Anna and Sigmund Freud on their way into exile, June 1938

The rise of fascism

The collapse of the Austro-Hungarian empire in 1918 had brought a wave of educational reform, opening up new possibilities for progressively-minded teachers and psychoanalysts like Anna Freud.

Sadly, it was short-lived. The 1930s saw right-wing and increasingly militarised factions gaining power in Vienna. In 1932, the Matchbox School shut down. In 1938, Austria was taken over by the Nazis and the Freud family had to flee.

After a brief scramble to make arrangements and obtain travel documents, the family arrived in London in 1938, settling at 20 Maresfield Gardens in Hampstead (now the Freud Museum).

In early September 1939, the Second World War broke out, and a few weeks later Sigmund Freud died.

Anna quickly settled down to work in her new home. “England is indeed a civilised country,” she wrote, “and I am naturally grateful that we are here. There is no pressure of any kind and there is a great deal of space and freedom ahead.”

The Hampstead Clinic

After the outbreak of war Anna set up the Hampstead War Nursery, which provided foster care for over 80 children of single-parent families. She aimed to help the children form attachments by providing continuity of relationships with the helpers and by encouraging mothers to visit as often as possible.

Together with Dorothy Burlingham she published studies of the children under stress in Young Children in Wartime and Infants without Families. Later she was to say:

“I have been especially fortunate all my life. From the very beginning, I was able to move back and forth between practice and theory.”
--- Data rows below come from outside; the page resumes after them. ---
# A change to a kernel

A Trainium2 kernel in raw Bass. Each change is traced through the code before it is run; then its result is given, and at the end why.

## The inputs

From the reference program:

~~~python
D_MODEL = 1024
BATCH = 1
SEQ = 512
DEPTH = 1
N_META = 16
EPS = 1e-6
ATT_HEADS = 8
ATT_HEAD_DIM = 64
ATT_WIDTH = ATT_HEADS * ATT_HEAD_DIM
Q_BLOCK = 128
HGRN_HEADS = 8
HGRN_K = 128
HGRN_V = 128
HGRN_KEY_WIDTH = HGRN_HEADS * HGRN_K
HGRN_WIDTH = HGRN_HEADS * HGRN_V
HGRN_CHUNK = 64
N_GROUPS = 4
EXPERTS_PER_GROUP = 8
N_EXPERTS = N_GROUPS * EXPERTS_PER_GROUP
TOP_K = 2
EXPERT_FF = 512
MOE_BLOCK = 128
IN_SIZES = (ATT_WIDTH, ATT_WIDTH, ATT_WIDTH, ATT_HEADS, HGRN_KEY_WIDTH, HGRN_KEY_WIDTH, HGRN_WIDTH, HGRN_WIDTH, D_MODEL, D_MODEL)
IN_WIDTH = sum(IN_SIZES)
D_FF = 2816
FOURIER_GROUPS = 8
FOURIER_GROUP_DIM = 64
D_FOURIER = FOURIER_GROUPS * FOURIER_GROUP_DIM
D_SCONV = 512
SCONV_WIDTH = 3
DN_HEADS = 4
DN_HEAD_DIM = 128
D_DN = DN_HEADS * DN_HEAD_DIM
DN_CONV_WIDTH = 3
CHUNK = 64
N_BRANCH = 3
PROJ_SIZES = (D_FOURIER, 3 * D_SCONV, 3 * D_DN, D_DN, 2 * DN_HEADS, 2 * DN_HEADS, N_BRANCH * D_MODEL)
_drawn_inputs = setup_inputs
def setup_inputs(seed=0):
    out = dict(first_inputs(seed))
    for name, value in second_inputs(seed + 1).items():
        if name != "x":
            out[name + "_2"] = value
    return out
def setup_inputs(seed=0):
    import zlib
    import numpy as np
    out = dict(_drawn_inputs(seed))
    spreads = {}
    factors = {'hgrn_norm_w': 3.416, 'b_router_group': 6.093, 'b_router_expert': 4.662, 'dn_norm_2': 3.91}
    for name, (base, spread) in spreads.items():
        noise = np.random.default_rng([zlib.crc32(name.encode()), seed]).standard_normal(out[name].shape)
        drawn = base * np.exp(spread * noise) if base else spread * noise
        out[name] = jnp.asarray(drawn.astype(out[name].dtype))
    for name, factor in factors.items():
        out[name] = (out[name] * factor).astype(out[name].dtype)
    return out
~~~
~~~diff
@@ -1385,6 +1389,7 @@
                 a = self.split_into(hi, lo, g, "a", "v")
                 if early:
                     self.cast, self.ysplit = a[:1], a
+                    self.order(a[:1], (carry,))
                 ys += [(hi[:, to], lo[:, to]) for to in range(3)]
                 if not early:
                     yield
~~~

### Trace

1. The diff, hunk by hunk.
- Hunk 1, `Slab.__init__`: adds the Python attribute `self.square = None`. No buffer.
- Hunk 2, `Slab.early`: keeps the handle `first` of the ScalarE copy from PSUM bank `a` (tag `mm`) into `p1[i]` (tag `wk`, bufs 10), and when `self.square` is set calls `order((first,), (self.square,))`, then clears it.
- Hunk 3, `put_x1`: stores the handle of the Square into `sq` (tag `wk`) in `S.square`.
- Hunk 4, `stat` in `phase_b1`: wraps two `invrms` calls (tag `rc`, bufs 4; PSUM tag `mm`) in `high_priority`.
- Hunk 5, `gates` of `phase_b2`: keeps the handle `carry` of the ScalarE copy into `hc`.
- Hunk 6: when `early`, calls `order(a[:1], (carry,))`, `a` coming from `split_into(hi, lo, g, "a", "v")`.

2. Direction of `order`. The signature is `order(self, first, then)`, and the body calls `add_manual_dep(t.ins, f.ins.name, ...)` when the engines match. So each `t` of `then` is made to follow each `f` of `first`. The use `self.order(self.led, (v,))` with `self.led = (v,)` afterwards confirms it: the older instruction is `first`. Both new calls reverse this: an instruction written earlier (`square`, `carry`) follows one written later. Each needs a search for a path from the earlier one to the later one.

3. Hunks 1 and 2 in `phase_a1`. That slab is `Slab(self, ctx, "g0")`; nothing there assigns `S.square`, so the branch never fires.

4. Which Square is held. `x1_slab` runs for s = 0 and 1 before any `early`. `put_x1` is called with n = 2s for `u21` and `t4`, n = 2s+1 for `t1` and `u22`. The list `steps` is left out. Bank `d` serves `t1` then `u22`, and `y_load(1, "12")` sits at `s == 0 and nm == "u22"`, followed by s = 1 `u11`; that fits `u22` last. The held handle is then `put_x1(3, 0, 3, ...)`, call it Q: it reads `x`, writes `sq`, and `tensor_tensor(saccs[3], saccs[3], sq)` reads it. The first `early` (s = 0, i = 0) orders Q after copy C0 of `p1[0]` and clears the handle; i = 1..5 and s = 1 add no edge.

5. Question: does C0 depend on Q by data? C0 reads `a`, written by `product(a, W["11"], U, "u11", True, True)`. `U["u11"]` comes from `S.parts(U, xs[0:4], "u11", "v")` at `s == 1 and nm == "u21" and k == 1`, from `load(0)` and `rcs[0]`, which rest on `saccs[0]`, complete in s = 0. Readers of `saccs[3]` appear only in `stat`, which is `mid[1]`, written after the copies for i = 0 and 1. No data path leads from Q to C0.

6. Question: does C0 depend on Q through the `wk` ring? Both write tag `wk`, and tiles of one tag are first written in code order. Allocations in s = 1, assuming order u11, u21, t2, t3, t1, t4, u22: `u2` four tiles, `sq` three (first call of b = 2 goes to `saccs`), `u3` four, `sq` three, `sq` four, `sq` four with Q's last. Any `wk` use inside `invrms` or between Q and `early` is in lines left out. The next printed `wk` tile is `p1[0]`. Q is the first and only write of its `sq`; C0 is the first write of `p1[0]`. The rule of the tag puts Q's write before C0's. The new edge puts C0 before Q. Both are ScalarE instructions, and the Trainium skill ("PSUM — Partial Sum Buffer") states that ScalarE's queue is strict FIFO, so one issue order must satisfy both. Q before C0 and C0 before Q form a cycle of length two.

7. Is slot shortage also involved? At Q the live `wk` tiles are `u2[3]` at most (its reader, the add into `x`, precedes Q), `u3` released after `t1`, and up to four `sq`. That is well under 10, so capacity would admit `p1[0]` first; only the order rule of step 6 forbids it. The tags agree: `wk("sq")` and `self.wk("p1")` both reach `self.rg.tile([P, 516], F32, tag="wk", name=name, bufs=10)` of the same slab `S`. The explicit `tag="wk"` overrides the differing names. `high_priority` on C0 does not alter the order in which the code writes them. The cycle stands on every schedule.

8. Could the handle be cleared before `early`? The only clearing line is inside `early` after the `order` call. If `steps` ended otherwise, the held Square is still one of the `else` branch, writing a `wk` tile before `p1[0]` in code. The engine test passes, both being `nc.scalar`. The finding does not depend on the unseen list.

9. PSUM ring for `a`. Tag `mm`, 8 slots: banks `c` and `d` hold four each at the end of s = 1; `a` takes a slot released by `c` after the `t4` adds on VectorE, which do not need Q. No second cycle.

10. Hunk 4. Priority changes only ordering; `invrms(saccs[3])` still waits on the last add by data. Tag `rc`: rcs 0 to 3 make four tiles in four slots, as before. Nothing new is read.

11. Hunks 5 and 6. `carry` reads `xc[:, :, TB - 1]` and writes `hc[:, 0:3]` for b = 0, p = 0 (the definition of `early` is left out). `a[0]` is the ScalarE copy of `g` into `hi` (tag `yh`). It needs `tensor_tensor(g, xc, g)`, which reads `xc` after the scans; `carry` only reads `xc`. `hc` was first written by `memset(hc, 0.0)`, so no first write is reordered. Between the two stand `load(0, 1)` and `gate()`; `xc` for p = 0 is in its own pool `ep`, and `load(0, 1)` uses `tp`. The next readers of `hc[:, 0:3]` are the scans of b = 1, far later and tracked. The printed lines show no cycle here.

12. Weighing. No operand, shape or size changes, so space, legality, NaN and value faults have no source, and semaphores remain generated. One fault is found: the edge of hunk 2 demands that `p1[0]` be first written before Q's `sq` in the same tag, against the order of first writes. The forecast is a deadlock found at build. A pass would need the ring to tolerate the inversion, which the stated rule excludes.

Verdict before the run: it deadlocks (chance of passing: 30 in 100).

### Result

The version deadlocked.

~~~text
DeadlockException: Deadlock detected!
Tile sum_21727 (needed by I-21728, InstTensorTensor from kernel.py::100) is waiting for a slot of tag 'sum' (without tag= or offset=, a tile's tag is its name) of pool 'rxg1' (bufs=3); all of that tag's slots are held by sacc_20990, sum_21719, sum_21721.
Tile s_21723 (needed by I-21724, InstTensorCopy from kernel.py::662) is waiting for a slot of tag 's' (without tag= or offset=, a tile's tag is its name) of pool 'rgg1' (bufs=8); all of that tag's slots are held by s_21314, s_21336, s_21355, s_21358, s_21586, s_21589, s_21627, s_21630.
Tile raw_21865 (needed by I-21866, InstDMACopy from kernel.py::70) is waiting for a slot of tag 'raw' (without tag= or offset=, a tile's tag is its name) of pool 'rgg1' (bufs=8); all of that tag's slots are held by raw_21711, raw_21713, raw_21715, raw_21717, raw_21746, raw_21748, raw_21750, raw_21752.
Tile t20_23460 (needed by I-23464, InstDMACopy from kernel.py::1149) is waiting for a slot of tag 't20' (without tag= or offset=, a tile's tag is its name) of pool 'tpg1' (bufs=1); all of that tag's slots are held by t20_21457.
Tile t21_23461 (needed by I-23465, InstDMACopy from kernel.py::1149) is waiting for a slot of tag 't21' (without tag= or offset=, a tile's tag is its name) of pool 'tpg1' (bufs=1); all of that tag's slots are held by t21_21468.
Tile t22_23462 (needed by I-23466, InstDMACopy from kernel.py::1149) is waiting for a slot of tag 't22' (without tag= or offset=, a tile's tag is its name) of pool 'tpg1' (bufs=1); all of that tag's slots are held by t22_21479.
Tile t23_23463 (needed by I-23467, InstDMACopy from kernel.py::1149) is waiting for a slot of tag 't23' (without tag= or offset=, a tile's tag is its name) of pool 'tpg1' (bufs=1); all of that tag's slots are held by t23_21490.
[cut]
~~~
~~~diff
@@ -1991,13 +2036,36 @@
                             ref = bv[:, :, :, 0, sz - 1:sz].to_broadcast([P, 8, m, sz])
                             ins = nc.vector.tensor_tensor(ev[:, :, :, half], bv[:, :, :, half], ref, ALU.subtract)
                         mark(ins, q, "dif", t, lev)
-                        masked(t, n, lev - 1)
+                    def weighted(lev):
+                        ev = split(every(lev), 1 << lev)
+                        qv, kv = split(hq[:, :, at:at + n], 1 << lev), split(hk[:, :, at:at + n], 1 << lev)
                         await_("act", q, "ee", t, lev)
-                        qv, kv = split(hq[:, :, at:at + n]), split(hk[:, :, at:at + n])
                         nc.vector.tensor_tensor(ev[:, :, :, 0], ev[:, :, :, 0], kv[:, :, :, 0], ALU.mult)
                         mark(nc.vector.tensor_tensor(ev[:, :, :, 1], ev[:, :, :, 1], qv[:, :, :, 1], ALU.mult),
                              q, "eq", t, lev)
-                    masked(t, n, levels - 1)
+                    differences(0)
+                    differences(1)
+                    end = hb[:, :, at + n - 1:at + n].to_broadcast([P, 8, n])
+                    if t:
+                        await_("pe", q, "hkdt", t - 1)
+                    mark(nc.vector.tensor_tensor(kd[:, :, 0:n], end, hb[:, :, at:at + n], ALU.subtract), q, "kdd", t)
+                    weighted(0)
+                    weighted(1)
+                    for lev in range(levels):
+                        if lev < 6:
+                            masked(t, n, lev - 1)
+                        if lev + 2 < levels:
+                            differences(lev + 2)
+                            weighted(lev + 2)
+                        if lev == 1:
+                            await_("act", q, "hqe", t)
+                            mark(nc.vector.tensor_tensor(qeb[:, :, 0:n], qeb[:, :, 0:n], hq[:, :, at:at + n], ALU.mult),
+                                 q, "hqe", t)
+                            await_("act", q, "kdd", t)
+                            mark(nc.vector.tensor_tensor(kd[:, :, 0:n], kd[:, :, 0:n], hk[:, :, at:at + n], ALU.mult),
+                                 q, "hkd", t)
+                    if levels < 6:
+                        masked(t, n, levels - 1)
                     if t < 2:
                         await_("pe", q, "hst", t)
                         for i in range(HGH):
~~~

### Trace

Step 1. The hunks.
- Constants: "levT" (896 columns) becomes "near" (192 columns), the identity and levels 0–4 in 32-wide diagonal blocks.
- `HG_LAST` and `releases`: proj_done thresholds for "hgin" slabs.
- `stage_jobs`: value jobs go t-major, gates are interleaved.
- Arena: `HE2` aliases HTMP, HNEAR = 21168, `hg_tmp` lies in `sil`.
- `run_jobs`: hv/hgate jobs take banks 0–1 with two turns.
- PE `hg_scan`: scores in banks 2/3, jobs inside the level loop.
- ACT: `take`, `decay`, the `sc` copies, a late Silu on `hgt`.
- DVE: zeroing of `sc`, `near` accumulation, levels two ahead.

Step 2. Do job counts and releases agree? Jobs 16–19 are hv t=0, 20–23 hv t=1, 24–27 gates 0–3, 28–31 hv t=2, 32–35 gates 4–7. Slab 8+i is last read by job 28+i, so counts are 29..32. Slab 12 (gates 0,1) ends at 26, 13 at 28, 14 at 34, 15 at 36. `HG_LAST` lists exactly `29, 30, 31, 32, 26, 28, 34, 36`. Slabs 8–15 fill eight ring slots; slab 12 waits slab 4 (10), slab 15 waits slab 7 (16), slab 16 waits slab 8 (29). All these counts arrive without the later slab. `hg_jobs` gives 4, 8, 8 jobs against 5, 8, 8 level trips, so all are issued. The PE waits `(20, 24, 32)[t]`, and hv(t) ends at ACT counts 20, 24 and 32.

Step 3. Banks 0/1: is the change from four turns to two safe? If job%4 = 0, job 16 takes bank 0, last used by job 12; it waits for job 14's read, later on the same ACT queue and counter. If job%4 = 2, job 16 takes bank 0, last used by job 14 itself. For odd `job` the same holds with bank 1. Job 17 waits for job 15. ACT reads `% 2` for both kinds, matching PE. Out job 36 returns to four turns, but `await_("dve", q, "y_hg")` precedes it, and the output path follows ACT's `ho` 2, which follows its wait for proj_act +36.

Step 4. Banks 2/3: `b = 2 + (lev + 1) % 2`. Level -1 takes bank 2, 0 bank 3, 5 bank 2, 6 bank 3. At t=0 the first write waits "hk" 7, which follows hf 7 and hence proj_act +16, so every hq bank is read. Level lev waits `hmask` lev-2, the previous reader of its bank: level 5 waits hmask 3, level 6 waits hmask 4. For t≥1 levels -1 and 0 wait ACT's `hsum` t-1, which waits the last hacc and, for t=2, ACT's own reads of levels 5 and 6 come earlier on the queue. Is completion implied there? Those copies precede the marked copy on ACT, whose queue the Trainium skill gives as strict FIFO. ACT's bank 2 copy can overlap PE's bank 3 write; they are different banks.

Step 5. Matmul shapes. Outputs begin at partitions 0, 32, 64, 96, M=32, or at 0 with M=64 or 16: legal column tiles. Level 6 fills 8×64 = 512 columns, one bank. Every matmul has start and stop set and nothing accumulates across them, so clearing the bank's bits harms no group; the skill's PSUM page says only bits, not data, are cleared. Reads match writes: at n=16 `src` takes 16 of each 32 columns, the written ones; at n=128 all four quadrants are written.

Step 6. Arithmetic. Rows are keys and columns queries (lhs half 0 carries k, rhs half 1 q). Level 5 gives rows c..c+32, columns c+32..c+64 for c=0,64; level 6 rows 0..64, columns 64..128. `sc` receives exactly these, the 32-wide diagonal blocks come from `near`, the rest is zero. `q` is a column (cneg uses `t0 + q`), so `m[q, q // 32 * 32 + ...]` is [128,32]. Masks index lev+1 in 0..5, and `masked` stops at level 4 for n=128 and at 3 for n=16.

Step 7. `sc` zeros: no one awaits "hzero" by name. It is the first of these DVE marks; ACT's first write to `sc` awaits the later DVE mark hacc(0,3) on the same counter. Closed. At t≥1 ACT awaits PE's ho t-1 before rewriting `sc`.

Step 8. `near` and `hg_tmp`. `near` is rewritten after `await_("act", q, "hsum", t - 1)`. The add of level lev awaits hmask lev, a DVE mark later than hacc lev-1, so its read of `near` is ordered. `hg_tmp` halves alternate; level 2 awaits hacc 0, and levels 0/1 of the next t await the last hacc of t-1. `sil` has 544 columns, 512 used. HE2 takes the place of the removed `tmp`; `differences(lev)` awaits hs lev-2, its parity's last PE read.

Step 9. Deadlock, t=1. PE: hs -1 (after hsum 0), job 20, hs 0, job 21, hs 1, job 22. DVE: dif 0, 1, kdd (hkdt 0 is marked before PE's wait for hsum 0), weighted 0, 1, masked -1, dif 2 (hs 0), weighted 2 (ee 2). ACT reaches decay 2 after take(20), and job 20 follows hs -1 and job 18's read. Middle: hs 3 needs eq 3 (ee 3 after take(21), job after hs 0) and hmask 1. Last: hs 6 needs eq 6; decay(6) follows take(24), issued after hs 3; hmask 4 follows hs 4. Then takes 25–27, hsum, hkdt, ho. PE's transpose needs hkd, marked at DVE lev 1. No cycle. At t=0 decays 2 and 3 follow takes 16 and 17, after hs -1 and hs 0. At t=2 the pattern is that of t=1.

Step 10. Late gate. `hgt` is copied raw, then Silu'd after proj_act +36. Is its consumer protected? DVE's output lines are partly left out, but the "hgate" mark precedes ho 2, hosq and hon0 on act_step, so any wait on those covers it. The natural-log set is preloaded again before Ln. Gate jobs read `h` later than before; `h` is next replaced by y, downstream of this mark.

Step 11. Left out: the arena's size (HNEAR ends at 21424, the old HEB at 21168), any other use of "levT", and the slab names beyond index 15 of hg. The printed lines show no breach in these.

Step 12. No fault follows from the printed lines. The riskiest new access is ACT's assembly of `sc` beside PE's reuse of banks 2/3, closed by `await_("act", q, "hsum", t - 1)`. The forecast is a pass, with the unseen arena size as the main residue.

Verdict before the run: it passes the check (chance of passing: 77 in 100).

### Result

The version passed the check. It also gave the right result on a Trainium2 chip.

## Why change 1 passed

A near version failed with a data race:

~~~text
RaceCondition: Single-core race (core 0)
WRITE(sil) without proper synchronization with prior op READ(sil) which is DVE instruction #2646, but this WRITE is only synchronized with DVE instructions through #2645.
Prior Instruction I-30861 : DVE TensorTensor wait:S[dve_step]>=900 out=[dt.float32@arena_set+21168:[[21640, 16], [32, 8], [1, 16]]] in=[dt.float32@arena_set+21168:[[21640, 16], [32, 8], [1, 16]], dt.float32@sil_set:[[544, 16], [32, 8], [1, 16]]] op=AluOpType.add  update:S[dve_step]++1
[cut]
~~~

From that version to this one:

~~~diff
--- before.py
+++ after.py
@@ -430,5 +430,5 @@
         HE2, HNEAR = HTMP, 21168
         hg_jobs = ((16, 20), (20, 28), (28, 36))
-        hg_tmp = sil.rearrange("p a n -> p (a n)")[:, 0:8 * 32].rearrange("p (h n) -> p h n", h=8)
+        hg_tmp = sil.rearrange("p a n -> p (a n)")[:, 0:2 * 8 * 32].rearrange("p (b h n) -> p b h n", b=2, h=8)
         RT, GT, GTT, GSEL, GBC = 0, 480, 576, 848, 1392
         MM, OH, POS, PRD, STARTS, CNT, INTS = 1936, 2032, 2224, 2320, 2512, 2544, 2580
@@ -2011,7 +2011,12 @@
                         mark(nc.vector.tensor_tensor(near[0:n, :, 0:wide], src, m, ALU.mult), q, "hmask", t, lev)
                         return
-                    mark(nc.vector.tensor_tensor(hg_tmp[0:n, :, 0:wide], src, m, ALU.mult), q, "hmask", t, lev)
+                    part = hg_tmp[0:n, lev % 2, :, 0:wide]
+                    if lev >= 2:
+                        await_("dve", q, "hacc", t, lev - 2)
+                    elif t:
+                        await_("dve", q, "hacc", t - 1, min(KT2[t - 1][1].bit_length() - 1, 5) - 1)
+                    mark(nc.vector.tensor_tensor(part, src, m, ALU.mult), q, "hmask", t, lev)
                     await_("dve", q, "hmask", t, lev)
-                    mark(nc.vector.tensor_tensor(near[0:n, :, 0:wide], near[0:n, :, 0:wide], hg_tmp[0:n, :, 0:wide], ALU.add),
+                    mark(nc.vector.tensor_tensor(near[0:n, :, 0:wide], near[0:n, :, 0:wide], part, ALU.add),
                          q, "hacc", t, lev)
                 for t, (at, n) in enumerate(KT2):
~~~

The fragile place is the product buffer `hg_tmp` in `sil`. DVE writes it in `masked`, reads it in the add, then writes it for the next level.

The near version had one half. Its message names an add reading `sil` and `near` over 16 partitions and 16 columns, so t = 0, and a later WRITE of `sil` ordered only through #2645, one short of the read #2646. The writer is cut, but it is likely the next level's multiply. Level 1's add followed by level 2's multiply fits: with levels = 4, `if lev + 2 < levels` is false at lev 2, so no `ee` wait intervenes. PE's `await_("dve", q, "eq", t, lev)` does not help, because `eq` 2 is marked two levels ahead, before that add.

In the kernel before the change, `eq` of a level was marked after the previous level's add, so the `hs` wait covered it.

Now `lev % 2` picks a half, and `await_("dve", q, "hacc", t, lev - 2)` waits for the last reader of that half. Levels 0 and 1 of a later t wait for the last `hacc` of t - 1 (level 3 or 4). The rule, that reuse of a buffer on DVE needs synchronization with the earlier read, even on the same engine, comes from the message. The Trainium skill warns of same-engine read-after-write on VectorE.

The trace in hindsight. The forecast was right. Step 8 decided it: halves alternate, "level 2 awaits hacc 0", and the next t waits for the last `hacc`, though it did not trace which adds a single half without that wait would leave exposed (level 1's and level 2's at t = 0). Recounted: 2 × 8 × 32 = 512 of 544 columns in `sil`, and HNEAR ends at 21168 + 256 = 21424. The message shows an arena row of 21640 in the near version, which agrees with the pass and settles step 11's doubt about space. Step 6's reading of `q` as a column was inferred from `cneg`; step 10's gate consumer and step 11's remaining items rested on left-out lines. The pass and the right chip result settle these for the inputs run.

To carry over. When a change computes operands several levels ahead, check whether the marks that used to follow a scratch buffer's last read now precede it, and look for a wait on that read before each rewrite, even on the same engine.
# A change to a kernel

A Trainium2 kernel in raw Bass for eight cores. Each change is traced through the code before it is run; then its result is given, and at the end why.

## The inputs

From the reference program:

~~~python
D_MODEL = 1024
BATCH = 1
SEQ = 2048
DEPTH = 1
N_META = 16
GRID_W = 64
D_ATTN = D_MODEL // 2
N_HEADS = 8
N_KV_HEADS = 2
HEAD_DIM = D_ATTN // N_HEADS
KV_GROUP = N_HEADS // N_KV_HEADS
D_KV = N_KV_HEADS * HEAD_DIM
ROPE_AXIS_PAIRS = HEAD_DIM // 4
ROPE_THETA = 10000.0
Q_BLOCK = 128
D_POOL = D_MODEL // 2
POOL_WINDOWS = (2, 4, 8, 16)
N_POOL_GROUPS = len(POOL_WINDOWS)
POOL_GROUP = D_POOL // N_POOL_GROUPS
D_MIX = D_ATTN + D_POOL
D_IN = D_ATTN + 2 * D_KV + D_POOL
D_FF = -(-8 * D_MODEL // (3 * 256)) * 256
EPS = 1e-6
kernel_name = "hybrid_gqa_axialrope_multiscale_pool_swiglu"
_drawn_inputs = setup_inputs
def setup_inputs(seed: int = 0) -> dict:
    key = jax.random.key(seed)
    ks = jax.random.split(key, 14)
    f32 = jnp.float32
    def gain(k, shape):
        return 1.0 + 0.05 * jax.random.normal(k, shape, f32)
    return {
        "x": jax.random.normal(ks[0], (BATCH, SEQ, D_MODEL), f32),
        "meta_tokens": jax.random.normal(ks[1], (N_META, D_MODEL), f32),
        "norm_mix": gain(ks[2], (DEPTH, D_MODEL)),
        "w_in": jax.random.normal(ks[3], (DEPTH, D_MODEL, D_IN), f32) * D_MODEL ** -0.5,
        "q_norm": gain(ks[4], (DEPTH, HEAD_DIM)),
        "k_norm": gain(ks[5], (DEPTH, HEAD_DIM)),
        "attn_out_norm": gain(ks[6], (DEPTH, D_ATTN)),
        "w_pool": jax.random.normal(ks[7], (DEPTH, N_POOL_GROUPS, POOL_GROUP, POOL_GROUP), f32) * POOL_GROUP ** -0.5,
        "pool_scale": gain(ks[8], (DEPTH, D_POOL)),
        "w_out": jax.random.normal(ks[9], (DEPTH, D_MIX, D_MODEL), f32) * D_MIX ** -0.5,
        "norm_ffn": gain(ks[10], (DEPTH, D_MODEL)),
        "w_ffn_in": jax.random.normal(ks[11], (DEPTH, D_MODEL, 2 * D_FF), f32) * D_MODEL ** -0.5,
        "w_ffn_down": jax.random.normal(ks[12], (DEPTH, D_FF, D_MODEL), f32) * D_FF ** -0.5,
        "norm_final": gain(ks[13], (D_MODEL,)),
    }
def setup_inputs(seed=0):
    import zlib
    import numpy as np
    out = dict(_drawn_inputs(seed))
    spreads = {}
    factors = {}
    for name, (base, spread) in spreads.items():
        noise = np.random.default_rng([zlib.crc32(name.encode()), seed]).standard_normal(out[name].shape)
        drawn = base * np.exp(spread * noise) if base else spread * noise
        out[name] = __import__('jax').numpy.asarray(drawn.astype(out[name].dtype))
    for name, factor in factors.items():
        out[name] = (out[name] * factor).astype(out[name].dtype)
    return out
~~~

The Freud-Klein controversy

Psychoanalysis was already established in England when Anna Freud arrived. A key figure in British psychoanalysis was Melanie Klein.

Klein was especially interested in child analysis, and her views were sharply opposed to those of Anna Freud.

Against the background of the Second World War, the growing differences between Anna Freud and Melanie Klein were debated in a series of scientific meetings, which later became known as the ‘Controversial Discussions’.

The psychoanalyst Margaret Little later recalled:

“The first scientific meeting of the British Psycho-Analytical Society that I attended was a noisy evening with bombs dropping every few minutes and people ducking as each crash came. In the middle of the discussion someone I later came to know as D.W. stood up and said, ‘I should like to point out that there is an air raid going on,’ and sat down. No notice was taken, and the meeting went on as before!”

The ‘Controversial Discussions’ ended with a formal division within the British Psychoanalytical Society, between the Anna Freudians, the Kleinians and the independents. This division continues to this day.